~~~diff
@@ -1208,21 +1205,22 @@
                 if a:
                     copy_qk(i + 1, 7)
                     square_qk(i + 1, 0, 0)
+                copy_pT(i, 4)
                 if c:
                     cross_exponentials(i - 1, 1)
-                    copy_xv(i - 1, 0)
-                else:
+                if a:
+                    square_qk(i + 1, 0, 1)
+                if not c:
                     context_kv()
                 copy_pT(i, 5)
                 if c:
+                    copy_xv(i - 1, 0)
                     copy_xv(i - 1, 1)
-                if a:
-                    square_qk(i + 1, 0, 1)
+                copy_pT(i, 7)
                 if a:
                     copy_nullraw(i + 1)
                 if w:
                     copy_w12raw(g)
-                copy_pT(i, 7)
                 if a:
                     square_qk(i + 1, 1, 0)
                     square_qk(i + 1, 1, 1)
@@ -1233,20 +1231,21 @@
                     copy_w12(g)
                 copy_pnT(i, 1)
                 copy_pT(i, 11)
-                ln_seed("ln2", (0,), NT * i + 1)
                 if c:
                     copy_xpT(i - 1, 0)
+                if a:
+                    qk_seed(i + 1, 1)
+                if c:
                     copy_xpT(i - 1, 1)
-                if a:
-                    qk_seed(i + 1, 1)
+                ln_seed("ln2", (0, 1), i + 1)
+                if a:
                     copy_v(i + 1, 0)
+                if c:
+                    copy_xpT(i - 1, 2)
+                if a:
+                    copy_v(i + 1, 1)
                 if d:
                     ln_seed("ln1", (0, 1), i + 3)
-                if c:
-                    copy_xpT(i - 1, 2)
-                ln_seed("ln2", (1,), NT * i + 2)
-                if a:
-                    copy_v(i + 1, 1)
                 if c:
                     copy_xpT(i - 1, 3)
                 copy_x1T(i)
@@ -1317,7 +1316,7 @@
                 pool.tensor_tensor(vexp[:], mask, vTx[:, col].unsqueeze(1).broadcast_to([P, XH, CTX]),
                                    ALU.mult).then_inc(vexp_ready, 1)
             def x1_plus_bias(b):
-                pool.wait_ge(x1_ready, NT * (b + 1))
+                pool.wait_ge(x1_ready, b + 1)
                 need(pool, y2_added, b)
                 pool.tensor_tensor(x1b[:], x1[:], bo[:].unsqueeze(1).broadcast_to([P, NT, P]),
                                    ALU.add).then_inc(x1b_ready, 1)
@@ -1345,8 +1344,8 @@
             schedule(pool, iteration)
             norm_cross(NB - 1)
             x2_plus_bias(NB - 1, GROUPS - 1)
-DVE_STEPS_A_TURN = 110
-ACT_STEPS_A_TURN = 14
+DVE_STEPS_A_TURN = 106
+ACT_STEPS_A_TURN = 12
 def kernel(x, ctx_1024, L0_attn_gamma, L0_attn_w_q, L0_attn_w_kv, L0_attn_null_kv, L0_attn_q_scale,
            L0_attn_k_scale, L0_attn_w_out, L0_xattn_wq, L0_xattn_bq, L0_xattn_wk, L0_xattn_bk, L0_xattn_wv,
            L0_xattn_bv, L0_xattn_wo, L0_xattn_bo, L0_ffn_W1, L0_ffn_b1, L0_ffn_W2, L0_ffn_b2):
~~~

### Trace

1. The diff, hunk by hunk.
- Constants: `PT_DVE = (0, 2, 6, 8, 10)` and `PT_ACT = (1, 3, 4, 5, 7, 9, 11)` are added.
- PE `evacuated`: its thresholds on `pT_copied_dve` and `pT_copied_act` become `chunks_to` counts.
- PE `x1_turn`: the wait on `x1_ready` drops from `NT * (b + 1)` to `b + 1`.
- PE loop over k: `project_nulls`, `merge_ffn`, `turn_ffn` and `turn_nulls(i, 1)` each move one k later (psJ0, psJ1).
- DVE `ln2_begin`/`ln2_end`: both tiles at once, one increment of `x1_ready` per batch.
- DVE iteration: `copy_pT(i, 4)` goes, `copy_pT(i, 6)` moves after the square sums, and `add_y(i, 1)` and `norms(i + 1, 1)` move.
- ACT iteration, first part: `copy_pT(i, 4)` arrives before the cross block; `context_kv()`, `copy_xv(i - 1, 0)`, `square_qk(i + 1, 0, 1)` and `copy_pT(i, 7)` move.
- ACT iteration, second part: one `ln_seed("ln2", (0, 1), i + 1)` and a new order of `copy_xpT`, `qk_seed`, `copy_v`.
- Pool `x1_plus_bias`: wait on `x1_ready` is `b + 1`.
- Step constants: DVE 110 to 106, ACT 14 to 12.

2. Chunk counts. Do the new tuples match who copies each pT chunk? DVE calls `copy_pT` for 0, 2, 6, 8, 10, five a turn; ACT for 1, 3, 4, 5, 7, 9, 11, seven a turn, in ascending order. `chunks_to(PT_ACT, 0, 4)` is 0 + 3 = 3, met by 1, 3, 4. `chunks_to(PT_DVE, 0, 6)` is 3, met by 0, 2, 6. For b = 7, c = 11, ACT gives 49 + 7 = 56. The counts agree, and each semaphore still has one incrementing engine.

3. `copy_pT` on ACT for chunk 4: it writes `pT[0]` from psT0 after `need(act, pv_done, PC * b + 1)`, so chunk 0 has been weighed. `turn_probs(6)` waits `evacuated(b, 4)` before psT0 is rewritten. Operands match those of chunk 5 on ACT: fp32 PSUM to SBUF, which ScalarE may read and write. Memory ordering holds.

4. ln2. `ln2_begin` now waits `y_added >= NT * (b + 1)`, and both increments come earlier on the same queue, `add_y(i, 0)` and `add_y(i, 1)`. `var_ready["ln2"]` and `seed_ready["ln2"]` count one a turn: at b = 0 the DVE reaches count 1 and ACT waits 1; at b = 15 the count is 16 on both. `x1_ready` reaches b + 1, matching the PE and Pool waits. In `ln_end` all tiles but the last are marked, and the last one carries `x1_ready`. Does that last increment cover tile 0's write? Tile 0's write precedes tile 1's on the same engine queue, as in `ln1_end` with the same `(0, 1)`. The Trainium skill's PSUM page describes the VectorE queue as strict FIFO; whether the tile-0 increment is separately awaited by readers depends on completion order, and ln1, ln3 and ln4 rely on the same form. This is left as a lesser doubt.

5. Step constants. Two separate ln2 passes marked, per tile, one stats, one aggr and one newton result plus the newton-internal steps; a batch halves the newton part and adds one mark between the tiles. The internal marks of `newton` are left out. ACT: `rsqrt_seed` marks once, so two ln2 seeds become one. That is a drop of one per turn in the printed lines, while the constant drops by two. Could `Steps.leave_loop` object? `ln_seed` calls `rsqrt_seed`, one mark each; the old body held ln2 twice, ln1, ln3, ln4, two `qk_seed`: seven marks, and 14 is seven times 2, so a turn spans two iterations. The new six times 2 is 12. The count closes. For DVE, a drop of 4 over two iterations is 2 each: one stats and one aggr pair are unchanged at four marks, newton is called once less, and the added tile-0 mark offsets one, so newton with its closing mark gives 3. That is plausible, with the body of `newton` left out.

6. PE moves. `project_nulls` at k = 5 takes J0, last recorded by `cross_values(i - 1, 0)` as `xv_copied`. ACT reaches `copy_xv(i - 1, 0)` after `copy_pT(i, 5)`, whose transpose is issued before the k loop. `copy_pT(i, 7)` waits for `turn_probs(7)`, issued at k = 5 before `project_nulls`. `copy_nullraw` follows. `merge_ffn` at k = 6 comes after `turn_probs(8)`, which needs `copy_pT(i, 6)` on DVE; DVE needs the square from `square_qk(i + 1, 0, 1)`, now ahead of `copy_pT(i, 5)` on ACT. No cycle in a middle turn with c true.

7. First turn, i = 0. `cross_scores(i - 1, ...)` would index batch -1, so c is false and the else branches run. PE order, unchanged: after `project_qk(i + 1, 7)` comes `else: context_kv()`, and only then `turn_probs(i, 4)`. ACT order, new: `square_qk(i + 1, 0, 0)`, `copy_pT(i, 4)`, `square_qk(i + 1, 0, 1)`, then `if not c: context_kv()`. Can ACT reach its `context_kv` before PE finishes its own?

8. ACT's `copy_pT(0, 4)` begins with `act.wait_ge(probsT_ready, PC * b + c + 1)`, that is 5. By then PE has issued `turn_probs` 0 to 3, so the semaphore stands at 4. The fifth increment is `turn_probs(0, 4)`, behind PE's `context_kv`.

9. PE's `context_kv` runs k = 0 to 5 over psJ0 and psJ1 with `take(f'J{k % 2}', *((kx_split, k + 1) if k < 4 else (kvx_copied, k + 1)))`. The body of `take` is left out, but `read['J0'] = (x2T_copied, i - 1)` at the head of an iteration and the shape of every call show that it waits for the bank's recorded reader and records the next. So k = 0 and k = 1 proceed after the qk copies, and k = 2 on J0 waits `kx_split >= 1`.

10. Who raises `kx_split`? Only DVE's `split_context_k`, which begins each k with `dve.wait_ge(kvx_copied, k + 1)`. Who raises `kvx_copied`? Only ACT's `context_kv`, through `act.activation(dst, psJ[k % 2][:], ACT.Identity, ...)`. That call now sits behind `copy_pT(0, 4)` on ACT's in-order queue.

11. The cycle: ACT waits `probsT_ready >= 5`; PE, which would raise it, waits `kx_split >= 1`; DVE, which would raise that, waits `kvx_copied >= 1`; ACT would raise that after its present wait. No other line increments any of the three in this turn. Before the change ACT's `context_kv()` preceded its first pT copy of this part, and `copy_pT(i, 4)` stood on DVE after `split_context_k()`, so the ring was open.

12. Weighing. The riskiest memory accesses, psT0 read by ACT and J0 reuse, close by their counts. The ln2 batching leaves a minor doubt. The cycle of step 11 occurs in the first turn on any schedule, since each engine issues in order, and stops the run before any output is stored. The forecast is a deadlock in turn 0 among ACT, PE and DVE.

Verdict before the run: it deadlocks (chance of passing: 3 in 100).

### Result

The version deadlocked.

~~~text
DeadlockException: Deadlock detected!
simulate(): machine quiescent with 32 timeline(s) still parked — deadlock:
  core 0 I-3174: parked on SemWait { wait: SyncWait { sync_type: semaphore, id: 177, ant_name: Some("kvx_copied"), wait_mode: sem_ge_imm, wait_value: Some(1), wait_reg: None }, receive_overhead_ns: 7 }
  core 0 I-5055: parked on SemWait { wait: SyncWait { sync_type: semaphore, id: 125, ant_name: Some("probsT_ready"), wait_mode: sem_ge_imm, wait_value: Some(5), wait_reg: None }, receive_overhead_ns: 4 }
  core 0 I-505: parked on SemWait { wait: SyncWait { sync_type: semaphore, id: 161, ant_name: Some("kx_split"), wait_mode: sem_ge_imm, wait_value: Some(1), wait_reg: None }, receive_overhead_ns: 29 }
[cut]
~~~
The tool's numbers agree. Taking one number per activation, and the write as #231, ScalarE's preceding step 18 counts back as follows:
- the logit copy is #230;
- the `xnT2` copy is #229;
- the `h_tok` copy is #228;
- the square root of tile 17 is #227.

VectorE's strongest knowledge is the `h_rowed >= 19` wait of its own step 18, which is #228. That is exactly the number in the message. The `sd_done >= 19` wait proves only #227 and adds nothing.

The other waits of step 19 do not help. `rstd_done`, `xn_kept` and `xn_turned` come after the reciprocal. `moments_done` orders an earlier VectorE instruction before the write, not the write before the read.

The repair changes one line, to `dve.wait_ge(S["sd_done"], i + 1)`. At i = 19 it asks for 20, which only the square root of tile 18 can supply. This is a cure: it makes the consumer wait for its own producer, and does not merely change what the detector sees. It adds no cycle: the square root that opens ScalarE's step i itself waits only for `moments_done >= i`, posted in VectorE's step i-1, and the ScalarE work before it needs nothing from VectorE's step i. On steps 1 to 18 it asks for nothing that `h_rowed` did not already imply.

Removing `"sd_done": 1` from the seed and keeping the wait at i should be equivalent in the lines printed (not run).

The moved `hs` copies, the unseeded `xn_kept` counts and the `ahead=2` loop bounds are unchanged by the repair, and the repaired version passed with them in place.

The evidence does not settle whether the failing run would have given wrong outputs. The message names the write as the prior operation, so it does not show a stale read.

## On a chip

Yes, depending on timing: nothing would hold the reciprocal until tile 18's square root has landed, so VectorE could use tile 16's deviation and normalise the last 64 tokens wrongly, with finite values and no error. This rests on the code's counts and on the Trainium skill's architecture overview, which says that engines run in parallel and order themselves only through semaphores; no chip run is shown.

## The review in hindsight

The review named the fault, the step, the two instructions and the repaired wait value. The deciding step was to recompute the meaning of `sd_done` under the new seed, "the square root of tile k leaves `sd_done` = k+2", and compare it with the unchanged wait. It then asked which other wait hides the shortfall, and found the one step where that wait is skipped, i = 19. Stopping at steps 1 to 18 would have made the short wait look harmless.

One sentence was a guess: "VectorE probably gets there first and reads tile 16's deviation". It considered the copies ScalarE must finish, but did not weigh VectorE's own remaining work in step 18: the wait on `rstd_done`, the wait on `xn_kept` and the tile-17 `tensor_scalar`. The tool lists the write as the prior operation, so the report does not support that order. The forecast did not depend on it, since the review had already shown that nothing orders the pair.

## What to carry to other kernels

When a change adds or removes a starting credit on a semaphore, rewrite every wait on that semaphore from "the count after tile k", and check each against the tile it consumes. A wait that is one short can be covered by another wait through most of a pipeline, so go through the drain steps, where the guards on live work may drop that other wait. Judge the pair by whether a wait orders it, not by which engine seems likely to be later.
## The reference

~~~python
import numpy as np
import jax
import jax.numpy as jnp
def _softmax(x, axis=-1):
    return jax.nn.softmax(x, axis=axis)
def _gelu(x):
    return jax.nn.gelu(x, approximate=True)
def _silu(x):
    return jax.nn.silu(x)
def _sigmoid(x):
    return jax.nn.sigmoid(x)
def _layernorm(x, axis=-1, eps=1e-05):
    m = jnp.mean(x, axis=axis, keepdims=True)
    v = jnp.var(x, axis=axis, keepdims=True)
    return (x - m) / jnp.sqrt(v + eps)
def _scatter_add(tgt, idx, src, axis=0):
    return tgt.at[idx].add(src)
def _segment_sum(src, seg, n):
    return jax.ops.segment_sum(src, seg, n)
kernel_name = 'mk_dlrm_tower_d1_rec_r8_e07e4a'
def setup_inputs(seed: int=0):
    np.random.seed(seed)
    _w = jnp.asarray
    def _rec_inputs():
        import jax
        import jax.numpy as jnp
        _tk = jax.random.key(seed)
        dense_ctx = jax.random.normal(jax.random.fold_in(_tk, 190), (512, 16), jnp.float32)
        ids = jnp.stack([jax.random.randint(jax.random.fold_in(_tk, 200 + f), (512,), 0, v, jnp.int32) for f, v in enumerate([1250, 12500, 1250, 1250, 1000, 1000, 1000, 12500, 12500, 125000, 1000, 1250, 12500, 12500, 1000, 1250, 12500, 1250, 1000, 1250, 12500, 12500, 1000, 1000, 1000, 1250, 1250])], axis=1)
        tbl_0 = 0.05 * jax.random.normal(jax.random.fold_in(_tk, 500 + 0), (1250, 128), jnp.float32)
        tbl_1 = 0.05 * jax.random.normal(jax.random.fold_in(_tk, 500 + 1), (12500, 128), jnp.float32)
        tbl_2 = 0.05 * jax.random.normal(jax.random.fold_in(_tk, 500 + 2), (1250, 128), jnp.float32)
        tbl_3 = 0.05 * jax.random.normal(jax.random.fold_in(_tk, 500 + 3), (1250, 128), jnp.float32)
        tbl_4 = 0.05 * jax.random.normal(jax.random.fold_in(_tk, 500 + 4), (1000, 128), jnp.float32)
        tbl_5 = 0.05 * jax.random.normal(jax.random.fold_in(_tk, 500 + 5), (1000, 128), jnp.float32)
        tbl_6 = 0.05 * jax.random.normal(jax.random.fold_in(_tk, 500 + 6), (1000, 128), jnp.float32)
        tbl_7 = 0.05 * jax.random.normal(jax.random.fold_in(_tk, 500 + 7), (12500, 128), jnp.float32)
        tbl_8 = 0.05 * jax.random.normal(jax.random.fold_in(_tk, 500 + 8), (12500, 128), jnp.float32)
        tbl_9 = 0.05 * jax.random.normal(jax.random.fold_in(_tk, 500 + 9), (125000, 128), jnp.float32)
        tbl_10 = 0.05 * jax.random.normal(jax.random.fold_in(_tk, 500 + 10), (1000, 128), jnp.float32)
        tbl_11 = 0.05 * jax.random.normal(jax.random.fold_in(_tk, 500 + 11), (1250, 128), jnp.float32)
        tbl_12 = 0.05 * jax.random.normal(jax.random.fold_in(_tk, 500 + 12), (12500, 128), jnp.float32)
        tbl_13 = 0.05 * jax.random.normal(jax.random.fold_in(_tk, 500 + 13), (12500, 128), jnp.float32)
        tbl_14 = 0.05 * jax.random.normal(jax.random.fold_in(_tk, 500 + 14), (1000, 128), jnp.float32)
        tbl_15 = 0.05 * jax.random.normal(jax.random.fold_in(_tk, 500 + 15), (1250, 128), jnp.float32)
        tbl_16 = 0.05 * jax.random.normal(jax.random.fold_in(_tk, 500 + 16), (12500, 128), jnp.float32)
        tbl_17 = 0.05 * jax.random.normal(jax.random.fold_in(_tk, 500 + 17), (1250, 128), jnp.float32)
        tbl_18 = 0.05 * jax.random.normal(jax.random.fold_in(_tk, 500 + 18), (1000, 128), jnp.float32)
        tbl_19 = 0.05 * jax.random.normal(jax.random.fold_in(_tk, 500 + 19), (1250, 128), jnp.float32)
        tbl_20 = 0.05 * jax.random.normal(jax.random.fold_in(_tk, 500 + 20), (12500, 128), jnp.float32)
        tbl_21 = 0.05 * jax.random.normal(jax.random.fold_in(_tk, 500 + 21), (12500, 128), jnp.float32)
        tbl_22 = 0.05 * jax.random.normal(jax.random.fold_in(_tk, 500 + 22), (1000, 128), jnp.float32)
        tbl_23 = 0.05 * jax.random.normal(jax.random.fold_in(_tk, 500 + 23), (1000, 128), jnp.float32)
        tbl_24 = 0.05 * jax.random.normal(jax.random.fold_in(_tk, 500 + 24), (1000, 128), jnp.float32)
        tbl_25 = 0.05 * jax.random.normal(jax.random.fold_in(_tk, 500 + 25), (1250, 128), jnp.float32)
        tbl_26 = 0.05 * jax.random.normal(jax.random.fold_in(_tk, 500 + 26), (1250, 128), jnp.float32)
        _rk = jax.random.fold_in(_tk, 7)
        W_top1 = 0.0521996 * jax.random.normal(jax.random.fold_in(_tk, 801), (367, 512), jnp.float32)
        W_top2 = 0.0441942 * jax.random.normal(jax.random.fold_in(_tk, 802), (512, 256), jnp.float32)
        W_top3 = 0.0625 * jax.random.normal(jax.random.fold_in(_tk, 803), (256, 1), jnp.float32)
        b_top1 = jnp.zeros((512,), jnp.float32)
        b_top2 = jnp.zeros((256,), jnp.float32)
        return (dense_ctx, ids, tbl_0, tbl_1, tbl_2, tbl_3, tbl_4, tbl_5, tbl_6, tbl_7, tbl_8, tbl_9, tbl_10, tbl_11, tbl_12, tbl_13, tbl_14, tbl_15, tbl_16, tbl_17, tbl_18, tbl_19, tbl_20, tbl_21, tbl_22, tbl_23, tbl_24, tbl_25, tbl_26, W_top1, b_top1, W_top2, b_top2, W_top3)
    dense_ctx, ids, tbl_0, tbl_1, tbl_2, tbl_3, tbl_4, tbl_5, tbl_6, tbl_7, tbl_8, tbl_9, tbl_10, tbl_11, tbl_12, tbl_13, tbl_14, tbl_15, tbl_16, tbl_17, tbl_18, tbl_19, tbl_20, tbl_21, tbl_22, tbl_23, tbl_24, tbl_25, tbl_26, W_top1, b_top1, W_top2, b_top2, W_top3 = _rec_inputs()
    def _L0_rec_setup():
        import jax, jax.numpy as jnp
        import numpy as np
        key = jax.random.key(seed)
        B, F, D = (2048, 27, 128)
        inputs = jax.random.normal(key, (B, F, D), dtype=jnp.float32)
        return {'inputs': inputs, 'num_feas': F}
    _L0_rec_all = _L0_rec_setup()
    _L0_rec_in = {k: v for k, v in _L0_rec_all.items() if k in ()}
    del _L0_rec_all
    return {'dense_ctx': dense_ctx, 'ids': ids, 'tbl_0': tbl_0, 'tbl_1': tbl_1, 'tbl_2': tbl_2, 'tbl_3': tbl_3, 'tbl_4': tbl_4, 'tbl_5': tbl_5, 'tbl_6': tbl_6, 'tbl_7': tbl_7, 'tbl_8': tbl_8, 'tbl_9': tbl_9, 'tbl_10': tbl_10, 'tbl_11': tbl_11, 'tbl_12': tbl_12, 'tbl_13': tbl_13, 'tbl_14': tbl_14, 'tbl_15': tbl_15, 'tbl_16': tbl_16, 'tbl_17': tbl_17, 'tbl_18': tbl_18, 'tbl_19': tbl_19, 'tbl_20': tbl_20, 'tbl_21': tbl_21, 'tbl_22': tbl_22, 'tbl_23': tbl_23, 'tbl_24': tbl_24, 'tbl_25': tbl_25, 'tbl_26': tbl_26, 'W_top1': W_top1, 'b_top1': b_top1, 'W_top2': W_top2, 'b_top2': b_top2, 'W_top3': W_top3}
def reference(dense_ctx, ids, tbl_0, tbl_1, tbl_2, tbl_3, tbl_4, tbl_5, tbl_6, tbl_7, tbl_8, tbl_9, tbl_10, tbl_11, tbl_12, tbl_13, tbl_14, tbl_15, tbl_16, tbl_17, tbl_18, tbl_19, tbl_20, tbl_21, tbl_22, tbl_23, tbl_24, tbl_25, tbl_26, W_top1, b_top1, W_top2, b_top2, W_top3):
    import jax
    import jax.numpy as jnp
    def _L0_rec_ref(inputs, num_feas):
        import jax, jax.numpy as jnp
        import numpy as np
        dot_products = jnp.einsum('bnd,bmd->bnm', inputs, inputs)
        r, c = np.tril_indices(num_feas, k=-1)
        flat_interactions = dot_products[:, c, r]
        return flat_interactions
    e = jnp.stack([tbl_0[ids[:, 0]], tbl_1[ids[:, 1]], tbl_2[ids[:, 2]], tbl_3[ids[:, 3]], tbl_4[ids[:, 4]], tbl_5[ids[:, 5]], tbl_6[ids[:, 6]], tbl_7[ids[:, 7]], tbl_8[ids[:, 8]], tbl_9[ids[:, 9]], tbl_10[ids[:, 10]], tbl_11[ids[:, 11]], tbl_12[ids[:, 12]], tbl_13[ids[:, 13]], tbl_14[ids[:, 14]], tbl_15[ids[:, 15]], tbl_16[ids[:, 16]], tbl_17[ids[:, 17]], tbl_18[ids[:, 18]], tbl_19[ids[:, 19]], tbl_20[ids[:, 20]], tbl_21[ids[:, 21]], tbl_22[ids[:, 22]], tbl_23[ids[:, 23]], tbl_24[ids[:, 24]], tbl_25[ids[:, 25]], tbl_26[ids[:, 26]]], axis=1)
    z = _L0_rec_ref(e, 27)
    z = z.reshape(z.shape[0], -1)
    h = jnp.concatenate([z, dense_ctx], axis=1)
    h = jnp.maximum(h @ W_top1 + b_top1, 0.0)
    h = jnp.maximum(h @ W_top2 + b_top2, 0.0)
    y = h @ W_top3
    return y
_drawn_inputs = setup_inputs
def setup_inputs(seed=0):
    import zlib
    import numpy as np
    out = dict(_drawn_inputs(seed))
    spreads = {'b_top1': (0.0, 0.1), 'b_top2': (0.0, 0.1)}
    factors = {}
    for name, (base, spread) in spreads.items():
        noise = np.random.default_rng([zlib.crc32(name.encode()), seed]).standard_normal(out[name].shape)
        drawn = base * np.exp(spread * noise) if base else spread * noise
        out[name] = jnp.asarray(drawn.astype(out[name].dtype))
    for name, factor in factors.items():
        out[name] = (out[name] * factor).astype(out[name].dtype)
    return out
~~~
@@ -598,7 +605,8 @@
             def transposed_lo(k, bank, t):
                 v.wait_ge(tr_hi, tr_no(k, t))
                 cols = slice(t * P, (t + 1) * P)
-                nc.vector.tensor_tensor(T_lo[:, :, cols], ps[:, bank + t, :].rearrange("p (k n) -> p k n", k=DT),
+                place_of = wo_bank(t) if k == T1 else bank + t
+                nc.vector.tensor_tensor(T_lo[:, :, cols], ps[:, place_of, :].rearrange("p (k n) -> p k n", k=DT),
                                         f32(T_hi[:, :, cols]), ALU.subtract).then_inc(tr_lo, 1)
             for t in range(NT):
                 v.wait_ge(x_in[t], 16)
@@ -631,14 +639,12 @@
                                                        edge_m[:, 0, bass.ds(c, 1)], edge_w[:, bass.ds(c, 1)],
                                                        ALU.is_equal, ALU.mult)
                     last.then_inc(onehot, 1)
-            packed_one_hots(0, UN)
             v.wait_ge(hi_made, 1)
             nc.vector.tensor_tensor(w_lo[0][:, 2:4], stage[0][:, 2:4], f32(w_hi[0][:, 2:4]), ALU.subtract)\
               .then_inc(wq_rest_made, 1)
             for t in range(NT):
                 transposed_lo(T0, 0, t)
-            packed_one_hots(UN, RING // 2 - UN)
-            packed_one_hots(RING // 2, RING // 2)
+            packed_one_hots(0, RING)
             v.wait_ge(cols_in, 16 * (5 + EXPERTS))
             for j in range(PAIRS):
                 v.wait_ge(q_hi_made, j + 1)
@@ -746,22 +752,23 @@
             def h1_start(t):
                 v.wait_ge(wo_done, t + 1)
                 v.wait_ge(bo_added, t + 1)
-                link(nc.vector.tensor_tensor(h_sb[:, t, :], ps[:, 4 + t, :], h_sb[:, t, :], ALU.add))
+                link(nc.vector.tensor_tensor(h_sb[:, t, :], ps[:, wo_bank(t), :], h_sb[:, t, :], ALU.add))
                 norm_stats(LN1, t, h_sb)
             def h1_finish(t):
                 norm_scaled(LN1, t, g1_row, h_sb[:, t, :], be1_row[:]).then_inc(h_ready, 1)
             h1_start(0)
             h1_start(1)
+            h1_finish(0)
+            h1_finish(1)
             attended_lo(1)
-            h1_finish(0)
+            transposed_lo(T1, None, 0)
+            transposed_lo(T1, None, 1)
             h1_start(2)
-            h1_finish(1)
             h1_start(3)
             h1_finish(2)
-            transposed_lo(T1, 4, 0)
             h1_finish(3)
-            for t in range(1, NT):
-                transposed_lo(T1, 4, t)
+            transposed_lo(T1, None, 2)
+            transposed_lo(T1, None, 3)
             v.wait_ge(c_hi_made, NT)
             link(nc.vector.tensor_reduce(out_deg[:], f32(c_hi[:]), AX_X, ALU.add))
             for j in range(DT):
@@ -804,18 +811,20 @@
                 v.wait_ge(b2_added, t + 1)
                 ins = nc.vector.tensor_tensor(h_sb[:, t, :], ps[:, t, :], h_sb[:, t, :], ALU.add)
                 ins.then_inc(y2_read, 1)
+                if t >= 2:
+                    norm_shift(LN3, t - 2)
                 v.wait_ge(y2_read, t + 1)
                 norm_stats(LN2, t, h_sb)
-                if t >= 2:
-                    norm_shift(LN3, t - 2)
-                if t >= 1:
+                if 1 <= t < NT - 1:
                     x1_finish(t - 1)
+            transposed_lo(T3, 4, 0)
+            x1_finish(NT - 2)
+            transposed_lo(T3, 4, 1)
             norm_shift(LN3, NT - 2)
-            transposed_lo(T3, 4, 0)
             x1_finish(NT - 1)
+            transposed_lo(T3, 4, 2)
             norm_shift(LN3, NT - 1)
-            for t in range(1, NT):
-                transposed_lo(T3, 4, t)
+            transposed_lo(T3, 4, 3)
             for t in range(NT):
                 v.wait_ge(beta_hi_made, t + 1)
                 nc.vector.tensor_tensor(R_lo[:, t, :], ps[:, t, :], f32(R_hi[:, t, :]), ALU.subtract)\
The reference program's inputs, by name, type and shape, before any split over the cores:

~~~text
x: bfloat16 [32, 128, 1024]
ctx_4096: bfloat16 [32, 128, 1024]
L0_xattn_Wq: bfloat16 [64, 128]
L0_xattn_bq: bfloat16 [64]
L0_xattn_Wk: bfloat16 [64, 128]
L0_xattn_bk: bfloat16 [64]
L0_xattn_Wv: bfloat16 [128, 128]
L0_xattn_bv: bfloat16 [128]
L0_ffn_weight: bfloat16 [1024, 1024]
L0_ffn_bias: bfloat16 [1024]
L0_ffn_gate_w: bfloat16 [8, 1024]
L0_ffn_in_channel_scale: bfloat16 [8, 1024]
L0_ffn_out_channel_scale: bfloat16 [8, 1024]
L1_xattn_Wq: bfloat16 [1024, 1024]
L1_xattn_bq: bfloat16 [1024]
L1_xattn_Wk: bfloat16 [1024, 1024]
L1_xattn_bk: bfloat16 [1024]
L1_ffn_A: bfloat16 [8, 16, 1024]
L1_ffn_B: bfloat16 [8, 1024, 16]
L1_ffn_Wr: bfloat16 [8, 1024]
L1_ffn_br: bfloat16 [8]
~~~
··········
The expected answer is an exact copy of the lines above, beginning at the line with "7. First turn, i" and ending at the line with "10. Who raises", with both ends in.

7. First turn, i = 0. `cross_scores(i - 1, ...)` would index batch -1, so c is false and the else branches run. PE order, unchanged: after `project_qk(i + 1, 7)` comes `else: context_kv()`, and only then `turn_probs(i, 4)`. ACT order, new: `square_qk(i + 1, 0, 0)`, `copy_pT(i, 4)`, `square_qk(i + 1, 0, 1)`, then `if not c: context_kv()`. Can ACT reach its `context_kv` before PE finishes its own?

8. ACT's `copy_pT(0, 4)` begins with `act.wait_ge(probsT_ready, PC * b + c + 1)`, that is 5. By then PE has issued `turn_probs` 0 to 3, so the semaphore stands at 4. The fifth increment is `turn_probs(0, 4)`, behind PE's `context_kv`.

9. PE's `context_kv` runs k = 0 to 5 over psJ0 and psJ1 with `take(f'J{k % 2}', *((kx_split, k + 1) if k < 4 else (kvx_copied, k + 1)))`. The body of `take` is left out, but `read['J0'] = (x2T_copied, i - 1)` at the head of an iteration and the shape of every call show that it waits for the bank's recorded reader and records the next. So k = 0 and k = 1 proceed after the qk copies, and k = 2 on J0 waits `kx_split >= 1`.

10. Who raises `kx_split`? Only DVE's `split_context_k`, which begins each k with `dve.wait_ge(kvx_copied, k + 1)`. Who raises `kvx_copied`? Only ACT's `context_kv`, through `act.activation(dst, psJ[k % 2][:], ACT.Identity, ...)`. That call now sits behind `copy_pT(0, 4)` on ACT's in-order queue.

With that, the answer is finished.